An Investment Products List To Diversify Your Portfolio

There are several investment products list to diversify your portfolio. As the economy is changing, many are relying on investing products to secure a comfortable future. Investing can fund retirement, provide extra income or protect against financial difficulties. It could also prevent you from potentially having to open a new startup. In fact, by adding risky assets, investors can minimize overall portfolio risk. As an investor, you can grow your wealth by meeting financial goals and improving your purchase capabilities. Here is a list of investment products to diversify your portfolio.

Exchange-Traded Funds

A popular investment product to diversify your portfolio are exchange-traded funds (ETFs). ETFs combine investor money to purchase a collection of securities. Thus, providing an individual diversified investment. You would buy an ETF like you would a share of an individual stock. ETFs are a fit investment if you have a elongated time period and don’t have a lot of money. Occasionally, ETF share prices are lower than the mutual fund minimum. As a result, you could buy ETFs for lower than the mutual fund minimum investment requirement. Certainly, exchange-traded funds can diversify your portfolio.


Of course, invest in bonds to diversify your portfolio. Bonds are a loan that you make to a business, government or corporation. In fact, you can invest with short term loans where bonds mature in 5 years or less. You will be repaid the loan amount plus interest payments throughout a specified payment term. There are a variety of bond types to add to your portfolio including agency bonds, corporate bonds and Treasuries. Certainly be cautious because risk depends on the bond type you choose. More so, bonds reduce losses and diversify stock portfolios. Definitely invest in bonds as they are an essential component of a balanced portfolio.

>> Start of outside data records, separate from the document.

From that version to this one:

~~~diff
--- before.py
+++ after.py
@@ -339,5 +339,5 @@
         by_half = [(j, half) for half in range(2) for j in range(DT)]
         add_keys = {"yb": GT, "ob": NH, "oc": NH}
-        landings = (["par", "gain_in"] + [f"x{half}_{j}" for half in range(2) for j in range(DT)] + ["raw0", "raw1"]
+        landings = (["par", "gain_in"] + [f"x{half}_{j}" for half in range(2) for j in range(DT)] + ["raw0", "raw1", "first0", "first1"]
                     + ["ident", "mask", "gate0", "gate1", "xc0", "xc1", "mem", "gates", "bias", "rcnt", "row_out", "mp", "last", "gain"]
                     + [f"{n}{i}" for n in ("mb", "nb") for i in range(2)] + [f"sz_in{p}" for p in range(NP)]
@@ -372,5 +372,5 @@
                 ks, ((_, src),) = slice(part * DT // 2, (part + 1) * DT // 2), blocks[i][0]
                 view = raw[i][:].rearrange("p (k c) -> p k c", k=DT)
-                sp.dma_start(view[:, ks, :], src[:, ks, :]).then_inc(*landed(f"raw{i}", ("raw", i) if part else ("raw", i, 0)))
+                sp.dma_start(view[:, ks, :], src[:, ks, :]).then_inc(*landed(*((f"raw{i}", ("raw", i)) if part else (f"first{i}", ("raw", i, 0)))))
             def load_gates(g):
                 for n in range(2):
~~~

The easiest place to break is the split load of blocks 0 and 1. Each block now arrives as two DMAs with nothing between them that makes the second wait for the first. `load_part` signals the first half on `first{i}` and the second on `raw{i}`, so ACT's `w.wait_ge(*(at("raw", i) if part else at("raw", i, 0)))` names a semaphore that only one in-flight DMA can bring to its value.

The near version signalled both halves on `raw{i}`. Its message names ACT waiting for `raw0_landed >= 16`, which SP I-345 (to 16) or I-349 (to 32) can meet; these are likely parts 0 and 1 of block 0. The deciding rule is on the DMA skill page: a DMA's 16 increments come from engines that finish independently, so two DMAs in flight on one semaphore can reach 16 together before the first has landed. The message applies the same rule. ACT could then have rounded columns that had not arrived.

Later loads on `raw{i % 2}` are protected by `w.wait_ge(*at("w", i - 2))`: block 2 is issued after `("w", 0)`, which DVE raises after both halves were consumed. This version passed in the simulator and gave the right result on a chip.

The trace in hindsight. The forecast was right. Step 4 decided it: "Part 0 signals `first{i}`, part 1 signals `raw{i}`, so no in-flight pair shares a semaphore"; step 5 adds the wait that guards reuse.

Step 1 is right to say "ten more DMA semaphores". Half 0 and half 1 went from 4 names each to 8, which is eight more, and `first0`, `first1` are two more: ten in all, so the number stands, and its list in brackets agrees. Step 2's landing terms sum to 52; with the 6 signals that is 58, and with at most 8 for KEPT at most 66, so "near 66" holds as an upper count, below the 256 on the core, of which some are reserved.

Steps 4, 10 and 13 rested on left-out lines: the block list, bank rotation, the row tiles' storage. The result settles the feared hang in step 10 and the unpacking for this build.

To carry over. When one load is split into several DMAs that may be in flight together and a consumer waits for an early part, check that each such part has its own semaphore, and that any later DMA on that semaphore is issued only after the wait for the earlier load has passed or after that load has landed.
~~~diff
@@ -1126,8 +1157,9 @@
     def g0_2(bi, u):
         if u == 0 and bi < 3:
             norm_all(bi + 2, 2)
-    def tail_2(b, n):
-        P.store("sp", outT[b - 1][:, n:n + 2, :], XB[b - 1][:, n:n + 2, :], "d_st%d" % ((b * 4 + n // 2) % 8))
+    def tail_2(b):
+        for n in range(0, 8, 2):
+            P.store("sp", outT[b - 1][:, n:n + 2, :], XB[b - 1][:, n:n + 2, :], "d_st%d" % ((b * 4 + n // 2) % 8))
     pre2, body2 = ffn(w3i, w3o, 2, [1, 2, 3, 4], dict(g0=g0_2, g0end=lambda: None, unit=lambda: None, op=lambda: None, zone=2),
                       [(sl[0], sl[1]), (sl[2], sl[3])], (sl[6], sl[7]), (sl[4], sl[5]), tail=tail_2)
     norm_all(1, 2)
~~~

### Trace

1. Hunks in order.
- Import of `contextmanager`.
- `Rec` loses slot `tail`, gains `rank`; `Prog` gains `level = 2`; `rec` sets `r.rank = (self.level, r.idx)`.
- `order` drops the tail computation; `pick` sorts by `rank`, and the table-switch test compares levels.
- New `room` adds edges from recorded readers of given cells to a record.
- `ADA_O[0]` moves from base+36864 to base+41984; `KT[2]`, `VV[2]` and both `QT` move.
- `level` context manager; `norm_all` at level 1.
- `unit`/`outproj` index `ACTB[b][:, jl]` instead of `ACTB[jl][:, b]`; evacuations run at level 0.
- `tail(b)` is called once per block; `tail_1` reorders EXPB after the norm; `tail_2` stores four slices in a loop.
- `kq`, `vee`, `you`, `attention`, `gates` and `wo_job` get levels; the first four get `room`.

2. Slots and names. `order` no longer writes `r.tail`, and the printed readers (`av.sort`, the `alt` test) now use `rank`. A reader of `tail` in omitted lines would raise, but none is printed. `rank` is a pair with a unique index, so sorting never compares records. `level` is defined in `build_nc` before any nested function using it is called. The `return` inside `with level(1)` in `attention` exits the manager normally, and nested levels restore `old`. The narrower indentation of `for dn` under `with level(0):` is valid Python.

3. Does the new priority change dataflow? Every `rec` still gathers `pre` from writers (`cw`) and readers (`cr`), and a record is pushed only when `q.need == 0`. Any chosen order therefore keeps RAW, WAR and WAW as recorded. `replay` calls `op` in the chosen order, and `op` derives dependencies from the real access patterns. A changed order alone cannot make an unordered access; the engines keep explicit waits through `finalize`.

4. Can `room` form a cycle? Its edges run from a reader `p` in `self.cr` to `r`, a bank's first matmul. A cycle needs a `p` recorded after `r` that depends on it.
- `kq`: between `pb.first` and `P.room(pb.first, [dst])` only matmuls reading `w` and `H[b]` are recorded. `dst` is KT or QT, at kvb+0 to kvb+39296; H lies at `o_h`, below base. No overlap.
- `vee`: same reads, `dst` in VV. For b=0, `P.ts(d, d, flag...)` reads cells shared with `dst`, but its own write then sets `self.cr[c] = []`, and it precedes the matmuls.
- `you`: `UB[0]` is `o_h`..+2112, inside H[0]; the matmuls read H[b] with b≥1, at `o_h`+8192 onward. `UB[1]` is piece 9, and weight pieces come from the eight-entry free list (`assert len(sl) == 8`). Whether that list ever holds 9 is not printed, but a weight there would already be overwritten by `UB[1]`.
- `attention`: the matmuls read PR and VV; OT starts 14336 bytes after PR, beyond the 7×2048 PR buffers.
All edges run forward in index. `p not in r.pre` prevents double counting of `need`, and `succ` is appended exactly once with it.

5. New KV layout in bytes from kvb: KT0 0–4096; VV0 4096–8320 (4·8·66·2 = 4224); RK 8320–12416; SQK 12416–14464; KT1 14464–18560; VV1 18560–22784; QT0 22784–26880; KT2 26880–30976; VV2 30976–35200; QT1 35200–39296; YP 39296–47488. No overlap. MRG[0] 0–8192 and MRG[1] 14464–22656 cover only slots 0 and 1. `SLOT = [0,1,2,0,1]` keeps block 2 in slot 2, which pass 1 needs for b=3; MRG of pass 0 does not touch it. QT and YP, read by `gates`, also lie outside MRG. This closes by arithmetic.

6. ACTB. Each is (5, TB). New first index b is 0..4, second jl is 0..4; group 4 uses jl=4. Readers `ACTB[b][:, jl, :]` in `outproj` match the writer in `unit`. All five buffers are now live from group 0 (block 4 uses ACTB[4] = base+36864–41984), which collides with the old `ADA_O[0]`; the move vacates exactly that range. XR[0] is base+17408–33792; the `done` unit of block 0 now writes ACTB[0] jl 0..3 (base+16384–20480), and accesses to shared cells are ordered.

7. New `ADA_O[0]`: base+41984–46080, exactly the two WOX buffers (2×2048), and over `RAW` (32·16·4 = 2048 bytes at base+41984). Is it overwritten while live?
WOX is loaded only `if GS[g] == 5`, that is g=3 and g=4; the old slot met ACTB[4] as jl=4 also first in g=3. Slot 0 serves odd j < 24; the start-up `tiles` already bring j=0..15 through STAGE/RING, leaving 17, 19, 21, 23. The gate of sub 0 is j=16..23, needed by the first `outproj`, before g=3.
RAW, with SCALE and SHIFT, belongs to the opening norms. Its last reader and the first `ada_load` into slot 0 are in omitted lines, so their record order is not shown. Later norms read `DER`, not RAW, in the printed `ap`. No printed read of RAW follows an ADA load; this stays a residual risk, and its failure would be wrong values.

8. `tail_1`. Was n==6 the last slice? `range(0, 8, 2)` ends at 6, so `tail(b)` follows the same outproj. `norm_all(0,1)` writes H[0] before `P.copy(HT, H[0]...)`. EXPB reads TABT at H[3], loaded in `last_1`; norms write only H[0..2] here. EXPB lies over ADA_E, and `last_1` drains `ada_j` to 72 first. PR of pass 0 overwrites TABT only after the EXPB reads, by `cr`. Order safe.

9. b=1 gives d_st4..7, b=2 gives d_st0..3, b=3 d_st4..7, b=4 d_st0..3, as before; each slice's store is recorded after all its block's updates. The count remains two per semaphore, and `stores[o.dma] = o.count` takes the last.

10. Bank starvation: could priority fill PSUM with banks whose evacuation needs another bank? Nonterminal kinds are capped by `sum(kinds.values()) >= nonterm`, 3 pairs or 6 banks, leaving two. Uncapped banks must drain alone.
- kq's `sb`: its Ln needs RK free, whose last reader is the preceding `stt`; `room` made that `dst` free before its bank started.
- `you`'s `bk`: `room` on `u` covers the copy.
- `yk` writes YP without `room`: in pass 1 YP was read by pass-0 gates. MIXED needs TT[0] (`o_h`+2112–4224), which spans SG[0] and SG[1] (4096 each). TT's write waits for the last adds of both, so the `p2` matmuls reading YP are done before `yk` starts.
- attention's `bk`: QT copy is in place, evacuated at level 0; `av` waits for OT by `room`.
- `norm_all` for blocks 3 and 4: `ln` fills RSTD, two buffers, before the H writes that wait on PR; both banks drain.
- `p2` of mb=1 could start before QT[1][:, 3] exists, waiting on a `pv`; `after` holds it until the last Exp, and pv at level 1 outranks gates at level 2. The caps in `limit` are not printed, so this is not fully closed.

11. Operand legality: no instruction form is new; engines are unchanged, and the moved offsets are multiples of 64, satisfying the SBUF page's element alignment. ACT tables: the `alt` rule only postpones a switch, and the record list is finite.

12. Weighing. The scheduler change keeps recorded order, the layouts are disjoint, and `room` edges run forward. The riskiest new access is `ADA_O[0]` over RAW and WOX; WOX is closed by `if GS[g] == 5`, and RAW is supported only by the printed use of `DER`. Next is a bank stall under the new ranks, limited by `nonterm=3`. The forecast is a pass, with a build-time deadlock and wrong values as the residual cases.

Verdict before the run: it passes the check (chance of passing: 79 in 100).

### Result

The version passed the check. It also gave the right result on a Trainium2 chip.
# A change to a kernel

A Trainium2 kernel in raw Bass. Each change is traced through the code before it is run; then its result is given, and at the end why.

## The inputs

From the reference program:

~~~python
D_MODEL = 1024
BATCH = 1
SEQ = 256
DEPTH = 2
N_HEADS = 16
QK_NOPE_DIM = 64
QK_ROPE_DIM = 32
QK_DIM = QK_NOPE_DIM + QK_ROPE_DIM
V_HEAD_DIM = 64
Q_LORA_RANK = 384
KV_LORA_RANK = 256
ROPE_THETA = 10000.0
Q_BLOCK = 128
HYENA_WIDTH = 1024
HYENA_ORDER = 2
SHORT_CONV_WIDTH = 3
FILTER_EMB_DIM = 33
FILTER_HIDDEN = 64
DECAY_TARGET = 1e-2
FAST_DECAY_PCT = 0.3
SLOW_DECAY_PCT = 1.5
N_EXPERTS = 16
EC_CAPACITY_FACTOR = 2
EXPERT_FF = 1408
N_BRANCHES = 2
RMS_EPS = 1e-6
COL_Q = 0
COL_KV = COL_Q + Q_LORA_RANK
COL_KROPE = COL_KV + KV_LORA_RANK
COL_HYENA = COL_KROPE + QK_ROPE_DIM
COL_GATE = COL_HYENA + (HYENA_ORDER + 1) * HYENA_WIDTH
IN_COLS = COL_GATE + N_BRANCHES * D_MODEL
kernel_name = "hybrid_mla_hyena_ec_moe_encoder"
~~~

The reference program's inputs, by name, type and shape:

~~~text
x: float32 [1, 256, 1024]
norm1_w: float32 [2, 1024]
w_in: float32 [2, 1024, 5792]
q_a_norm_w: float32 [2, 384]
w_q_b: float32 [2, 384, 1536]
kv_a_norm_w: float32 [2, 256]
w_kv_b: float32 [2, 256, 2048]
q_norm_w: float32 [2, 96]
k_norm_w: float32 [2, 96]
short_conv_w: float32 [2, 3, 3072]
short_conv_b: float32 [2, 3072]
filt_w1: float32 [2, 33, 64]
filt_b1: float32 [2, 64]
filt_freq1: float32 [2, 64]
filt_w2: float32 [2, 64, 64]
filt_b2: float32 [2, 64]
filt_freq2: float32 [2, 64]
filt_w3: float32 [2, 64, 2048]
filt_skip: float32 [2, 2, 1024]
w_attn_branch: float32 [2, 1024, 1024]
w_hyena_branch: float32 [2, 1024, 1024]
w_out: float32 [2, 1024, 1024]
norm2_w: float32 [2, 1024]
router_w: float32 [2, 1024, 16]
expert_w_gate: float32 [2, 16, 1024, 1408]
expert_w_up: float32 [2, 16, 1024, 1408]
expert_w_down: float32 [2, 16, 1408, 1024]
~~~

Next, consider investing in stocks to diversify your portfolio. Invest in low-cost, diversified index funds for a high return with minimal risk. Typically, investors follow the rule of 100 minus your age for investing in stocks. For example, if you are 25 years old, you should invest about 75% of your portfolio into stocks. Or, consider investing in individual stocks for diversification options, risk-adjusted returns and price-to-earnings ratios. However, be cautious about their price volatility. Stocks can be purchased through an online brokerage or a trusted broker. Certainly, diversify your portfolio by investing in stocks.

International Stocks

Consider investing in international stocks to diversify your portfolio. Typically, international stocks perform differently than US stocks. This provides exposure to foreign security opportunities. Additionally, domestic markets such as developed or emerging markets, don’t always fluctuate as the US market does. Therefore, owning US and international investment options can level out portfolio volatility. More so, international stocks offer a higher projected return with a lower risk in your portfolio. Definitely consider investing in international stocks to diversify your portfolio.

Alternative Investments

Finally, diversify your portfolio with alternative investments. Alternative investments add a low correlation with traditional assets to your portfolio. As a result, if the market is performing poorly, your alternatives could still perform well. More common alternative investments include hedge funds, private equity and real estate. Of course, you could also focus on debt investing, commodities, collectibles or structured products. Since alternative investments and the public market are separate, they constitute a great option to diversify your portfolio.

There is a list of various investment products that can diversify your portfolio. Certainly invest in ETFs as they provide a single diversified investment in your portfolio. Definitely invest in bonds because they are vital for balanced portfolio allocation strategies to diversify your portfolio. Of course, diversify your portfolio by investing in individual stocks or low-cost, diversified index funds. Consider investing in international stocks as foreign markets fluctuate differently than US markets. This can even out portfolio volatility and add diversification. Finally, invest in alternative investments to diversify your portfolio as it is separate from the public market. Follow this investment products list to diversify your portfolio.